Similarly, myip_rcv should first check the datagram type (whether it is the packet to be received by the local machine), check whether the IP header is correct, and then call myip_rcv_finish. Myip_rcv_finish first searches for the input route for any datagram. The input route lookup function is myip_route_input. When the function cannot find the corresponding route entry in myrt_hash_table, it judges the input address of the datagram, if the IP address is a multicast address, you cannot simply search for fib. Instead, you must perform special operations.
First, call myip_check_mc to check the multicast datagram and match the multicast address from the struct in_device of the network device interface. If the multicast address does not match, this is not the multicast packet we want to receive, discard. If an IGMP Packet exists, the next check is performed. If this packet is an IGMP packet, it is received. Otherwise, check the filtering mechanism set by this multicast group in our struct in_device, if the source address of the datagram is in our Filter list, it is discarded; otherwise, it is received.

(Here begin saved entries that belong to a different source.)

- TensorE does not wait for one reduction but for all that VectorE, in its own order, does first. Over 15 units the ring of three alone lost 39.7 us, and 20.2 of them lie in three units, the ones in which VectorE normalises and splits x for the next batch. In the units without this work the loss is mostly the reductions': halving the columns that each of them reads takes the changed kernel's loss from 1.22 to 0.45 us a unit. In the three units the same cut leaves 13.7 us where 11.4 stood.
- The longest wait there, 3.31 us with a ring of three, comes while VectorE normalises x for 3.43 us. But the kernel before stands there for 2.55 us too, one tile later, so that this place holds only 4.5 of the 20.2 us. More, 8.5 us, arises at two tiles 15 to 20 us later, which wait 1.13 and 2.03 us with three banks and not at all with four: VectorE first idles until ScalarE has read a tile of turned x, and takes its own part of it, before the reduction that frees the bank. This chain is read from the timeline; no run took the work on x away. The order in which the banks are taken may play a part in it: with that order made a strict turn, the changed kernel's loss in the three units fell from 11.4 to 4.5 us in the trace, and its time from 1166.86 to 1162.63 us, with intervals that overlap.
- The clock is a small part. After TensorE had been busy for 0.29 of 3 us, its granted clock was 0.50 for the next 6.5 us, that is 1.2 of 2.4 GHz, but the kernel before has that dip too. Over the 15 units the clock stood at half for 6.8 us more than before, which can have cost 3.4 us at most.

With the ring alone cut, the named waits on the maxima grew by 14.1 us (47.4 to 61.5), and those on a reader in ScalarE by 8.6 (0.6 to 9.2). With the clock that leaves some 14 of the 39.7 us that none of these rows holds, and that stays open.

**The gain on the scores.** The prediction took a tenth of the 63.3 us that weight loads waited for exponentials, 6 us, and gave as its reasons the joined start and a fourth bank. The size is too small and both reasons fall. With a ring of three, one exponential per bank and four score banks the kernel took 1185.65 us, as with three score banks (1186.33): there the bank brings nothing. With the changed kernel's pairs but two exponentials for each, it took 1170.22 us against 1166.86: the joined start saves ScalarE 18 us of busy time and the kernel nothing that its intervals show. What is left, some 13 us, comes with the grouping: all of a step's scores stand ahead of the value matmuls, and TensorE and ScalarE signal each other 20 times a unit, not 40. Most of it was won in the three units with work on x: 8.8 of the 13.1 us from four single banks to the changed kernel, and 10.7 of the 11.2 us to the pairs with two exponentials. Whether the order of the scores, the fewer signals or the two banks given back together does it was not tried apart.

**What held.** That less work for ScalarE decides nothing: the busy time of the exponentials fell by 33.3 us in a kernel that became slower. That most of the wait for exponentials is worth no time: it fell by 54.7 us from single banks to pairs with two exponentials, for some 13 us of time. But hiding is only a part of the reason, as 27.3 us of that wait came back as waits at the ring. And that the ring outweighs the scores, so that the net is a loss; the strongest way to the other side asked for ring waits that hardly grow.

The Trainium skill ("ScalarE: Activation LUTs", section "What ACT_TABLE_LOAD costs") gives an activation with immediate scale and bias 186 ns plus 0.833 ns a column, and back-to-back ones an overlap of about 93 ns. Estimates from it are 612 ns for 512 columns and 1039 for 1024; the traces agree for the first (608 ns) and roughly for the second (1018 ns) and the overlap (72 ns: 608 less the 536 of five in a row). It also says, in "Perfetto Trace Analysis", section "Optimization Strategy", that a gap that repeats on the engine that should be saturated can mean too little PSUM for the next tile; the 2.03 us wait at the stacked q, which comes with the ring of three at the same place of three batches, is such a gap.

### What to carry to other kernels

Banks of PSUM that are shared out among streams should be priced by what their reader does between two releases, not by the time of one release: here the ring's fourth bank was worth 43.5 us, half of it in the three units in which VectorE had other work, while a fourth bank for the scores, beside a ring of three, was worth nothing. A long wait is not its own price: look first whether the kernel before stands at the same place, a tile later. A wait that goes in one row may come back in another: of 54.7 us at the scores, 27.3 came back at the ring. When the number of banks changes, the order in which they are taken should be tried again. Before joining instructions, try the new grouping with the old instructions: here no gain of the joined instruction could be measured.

If the packet is received, call myip_route_input_mc to find the multicast input route. This is a function specially set for multicast. The first step is to check the validity of the datagram source address, that is, the source address cannot be a multicast address, a broadcast address, or a loop address. At the same time, the datagram must be an Internet Protocol package (eth_p_ip ). If the source address is 0, only the value between 224.0.0.0-224.0.0.255 and 224.0.0.255 can be transmitted only in the subnetwork of the sending host, but not through the router .) The system can select a source address with the scope rt_scope_link. Otherwise, an error occurs.

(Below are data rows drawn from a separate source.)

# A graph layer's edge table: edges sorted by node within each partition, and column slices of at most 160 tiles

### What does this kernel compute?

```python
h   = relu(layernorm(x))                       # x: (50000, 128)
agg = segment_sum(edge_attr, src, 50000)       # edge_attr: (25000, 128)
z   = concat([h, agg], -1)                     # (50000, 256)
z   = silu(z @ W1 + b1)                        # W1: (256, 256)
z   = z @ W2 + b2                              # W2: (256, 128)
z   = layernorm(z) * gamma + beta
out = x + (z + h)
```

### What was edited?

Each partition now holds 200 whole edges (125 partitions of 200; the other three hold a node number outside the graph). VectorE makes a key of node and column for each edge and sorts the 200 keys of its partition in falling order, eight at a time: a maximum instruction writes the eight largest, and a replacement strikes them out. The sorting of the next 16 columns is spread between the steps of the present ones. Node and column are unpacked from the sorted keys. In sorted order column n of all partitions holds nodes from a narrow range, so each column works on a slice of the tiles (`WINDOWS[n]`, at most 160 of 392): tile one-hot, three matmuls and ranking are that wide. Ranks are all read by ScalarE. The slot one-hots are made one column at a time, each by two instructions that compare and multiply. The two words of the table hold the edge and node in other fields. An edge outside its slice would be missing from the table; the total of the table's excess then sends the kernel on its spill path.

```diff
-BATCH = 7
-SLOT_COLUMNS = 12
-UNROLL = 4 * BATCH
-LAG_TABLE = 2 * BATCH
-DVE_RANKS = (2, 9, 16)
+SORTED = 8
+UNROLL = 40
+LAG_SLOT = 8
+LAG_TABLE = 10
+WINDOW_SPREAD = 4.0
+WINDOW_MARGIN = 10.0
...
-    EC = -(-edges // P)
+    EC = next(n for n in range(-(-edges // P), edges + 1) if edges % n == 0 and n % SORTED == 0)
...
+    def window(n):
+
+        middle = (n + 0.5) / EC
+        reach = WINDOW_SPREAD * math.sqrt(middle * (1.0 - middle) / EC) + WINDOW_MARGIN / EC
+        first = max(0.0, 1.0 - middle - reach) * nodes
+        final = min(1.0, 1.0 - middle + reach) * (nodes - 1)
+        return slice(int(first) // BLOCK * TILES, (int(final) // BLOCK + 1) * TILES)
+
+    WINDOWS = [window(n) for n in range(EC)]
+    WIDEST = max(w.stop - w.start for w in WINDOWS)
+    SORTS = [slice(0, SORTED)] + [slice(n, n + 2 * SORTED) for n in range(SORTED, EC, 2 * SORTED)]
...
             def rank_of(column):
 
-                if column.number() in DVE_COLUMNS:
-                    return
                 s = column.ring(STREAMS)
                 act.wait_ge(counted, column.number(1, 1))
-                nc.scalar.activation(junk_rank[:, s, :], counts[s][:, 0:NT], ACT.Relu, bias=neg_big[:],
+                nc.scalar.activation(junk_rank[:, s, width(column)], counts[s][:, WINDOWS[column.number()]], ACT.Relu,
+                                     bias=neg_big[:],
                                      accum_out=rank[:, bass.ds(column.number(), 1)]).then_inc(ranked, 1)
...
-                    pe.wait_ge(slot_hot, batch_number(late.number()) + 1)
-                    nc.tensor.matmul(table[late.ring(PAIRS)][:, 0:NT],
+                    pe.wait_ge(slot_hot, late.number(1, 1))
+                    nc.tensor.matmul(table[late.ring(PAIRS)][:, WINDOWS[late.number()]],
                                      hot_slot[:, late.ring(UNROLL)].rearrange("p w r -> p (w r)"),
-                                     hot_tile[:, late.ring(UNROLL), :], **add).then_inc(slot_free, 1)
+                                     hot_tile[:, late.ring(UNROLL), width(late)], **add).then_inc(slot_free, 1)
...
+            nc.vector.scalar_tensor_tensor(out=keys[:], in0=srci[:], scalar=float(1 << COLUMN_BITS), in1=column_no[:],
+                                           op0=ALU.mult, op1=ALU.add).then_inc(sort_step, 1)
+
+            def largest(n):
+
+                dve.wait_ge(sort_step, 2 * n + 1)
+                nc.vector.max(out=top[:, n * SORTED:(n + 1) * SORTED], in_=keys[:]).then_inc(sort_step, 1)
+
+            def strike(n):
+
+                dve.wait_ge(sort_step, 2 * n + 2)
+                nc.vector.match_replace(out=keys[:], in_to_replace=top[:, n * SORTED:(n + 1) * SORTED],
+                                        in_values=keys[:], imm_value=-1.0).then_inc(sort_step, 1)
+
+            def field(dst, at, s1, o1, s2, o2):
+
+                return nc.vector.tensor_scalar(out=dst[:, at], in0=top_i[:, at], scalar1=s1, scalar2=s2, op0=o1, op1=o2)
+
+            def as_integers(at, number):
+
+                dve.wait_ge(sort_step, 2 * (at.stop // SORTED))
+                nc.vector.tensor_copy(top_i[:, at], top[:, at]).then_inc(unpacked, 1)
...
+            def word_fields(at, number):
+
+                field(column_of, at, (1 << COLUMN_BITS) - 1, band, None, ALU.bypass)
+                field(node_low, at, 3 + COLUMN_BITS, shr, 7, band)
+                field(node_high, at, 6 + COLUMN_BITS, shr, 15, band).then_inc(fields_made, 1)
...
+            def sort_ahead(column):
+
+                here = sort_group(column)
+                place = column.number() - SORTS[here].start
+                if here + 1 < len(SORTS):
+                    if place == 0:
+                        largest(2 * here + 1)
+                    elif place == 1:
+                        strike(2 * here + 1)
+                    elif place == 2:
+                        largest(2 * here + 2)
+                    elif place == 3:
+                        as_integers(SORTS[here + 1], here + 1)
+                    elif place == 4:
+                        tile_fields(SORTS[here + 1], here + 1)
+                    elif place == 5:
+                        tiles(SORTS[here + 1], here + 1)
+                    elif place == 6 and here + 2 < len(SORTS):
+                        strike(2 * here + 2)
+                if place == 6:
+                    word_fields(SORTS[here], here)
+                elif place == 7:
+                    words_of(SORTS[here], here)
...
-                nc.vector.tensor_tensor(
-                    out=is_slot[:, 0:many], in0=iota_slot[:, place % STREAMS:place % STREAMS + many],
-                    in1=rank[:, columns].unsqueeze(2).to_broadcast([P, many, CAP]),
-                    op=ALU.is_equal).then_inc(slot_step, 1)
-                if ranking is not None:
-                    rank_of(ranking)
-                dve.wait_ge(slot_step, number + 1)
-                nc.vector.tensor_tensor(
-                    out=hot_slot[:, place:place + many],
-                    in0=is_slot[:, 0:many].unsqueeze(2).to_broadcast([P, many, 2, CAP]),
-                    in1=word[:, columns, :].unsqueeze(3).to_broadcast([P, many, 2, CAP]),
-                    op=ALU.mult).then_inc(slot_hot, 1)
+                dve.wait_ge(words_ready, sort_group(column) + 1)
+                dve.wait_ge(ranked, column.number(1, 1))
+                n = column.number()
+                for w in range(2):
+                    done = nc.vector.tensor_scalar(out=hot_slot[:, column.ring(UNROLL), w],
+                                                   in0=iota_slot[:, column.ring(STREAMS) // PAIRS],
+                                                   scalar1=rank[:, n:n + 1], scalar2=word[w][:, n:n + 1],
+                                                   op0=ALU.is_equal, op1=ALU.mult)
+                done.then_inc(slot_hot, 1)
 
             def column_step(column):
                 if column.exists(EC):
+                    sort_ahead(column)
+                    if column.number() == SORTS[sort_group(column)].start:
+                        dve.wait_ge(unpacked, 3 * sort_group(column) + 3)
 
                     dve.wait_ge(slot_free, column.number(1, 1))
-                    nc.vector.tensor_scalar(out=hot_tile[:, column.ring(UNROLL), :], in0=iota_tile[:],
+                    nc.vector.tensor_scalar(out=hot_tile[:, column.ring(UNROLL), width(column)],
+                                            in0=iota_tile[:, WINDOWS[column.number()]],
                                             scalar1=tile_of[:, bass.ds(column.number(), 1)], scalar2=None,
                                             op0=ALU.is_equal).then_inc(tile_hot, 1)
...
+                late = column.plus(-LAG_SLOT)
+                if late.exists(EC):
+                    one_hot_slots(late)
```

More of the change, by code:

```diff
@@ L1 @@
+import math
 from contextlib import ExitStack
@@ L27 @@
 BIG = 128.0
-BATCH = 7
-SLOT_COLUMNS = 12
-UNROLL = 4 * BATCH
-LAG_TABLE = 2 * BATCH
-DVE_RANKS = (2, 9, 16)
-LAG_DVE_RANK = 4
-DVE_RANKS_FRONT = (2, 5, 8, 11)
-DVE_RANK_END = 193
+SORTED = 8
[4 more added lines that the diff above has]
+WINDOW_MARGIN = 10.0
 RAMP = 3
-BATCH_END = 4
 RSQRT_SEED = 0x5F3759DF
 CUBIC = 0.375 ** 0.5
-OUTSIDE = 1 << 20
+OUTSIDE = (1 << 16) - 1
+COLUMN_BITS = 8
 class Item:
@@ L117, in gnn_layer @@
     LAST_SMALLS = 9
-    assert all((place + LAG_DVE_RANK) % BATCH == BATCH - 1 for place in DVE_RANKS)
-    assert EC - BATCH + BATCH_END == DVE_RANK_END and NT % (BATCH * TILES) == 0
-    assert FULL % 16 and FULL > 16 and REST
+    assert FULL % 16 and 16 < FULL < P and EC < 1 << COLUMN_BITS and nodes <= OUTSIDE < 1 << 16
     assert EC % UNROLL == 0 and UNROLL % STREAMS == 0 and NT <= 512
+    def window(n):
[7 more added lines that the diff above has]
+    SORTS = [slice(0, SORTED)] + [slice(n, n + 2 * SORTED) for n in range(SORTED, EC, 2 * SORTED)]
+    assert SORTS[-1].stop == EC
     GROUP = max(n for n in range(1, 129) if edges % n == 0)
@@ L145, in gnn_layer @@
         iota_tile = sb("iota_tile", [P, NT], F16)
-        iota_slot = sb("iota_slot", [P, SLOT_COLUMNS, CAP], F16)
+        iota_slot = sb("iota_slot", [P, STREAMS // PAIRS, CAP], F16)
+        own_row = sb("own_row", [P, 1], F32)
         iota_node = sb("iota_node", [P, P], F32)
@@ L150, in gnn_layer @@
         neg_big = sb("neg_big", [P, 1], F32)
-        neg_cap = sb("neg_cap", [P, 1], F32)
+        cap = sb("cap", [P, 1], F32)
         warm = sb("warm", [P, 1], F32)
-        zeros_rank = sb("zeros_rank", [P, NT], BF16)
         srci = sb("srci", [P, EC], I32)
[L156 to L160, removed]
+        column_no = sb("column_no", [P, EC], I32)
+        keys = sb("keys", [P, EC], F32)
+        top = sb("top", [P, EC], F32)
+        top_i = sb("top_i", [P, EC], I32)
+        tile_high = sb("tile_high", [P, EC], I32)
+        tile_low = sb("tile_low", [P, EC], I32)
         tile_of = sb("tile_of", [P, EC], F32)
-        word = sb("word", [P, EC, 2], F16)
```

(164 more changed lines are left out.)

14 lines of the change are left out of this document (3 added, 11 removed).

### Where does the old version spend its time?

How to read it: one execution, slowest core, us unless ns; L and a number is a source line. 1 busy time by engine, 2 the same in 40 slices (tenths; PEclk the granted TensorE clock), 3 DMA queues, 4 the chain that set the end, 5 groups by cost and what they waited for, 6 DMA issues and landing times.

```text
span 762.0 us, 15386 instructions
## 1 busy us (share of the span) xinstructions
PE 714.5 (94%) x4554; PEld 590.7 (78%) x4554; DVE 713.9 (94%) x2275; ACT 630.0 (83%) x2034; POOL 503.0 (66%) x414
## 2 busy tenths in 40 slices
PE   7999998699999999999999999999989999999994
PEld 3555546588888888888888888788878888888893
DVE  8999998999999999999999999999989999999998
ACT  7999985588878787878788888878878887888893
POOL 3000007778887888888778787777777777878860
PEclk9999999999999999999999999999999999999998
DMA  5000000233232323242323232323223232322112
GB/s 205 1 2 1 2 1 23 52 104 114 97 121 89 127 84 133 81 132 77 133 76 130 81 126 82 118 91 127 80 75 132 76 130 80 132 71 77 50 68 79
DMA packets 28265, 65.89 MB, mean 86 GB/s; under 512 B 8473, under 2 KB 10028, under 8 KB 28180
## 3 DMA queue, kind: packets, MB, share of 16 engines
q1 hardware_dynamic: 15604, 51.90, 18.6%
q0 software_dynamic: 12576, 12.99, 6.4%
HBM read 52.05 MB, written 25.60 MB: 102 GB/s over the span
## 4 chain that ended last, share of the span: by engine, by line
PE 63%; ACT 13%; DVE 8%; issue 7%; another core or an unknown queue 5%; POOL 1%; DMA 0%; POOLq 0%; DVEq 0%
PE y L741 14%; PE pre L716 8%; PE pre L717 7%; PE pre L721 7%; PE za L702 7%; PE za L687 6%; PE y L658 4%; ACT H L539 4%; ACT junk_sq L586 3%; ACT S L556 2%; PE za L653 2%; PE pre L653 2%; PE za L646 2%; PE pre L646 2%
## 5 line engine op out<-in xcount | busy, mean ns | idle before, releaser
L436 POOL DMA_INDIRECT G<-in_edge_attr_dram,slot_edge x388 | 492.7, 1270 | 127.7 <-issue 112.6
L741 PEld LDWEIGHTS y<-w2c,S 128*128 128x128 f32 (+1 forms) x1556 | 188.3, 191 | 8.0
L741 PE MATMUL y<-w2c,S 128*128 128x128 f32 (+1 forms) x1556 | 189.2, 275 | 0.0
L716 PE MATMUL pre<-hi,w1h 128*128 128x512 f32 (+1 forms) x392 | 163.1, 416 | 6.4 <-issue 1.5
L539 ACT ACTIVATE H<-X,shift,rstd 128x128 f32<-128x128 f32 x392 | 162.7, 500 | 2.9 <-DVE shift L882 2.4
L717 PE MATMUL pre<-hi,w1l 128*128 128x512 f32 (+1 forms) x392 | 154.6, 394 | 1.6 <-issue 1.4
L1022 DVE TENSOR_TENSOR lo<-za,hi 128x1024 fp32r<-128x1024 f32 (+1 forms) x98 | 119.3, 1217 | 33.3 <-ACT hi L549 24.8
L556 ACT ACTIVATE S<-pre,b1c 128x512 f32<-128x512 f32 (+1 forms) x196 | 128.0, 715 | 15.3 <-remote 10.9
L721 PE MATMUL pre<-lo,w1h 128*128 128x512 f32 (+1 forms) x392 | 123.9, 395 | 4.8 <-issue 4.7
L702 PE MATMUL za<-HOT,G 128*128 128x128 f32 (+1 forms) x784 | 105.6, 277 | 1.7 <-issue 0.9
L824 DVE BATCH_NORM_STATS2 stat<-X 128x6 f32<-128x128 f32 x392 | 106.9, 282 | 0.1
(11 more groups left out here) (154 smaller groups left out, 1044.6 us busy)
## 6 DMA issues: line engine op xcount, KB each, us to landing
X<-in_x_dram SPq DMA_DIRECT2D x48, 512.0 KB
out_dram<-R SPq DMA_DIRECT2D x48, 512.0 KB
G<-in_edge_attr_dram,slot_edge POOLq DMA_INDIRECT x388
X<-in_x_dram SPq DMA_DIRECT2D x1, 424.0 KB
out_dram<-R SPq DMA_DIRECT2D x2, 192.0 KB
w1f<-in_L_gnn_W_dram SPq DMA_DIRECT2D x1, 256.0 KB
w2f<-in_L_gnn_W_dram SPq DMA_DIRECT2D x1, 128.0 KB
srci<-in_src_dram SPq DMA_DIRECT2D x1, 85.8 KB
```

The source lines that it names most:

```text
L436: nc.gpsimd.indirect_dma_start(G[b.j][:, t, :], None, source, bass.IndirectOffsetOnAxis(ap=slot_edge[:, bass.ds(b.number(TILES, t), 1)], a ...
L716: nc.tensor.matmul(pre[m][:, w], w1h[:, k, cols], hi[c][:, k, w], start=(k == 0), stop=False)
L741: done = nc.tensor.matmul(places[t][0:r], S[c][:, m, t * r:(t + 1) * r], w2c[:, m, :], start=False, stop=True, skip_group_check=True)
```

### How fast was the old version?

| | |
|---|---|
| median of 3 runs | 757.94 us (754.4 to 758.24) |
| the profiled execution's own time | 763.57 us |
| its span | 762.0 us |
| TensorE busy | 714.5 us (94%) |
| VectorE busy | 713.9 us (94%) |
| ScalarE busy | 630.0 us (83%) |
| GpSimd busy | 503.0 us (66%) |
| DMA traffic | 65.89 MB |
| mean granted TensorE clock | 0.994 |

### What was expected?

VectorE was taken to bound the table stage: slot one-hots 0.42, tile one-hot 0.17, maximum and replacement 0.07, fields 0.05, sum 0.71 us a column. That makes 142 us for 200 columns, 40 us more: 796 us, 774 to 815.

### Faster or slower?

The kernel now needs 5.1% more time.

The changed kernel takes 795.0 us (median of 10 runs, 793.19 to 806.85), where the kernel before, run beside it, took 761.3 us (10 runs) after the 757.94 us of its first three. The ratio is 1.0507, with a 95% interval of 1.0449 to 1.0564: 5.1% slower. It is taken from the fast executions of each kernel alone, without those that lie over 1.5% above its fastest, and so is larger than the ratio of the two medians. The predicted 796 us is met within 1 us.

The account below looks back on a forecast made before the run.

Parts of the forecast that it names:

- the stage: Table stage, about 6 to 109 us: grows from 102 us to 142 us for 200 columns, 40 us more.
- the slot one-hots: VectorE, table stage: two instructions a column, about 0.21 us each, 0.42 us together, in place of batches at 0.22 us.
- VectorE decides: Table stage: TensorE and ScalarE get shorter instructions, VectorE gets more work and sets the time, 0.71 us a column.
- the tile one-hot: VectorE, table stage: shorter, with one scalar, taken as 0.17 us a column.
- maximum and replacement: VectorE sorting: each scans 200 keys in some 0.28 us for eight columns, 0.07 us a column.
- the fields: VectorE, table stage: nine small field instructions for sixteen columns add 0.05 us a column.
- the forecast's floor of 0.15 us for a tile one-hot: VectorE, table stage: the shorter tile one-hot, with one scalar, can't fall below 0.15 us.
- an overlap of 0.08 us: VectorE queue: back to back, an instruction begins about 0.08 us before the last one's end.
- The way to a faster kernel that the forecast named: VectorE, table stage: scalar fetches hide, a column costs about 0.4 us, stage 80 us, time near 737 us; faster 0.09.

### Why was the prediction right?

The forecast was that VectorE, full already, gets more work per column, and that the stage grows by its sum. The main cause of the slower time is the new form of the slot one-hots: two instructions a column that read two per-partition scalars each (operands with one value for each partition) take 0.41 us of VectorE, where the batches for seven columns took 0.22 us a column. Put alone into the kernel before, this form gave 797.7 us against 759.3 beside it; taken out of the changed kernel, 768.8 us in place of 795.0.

After verifying the validity of the source address, we create a route entry, that is, the struct rtable. The rt_type value of this route entry is rtn_multicast, indicating this multicast route. For multicast packets received locally, we set the receiving function to myip_local_deliver.
With this route entry, we can call myip_local_deliver to continue to receive the process. This part of the process has been described many times before, so it is a little simpler, just pay attention to the unique multicast. Similarly, after myip_local_deliver_finish, first check whether there is a raw socket to receive this multicast package. Then, according to the protocol field in the IP header, call the receiving function of the corresponding protocol. We are using a UDP multicast packet, so we call myudp_rcv.
Myudp_rcv first checks the route entry member rt_flags. if it finds that it has rtcf_broadcast or rtcf_multicast, it will not go through the regular match from myudp_hash to find the socket, put the datagram into the receiving queue. Instead, call the myudp_v4_mcast_deliver function, which is used to receive UDP multicast data packets. It first determines the location in the mydup_hash hash table based on the destination port and then traverses the linked list. Compared with normal UDP datagram reception, it has an additional filtering check, that is, find the ip_mc_socklist item corresponding to the group to which the datagram belongs in the mc_list Member of the socket struct, and view its filtering configuration, check whether the source address of the datagram is in the filter list. If not, the data is placed in the receiving queue of the socket to receive multicast data packets. It seems that you have to work hard !!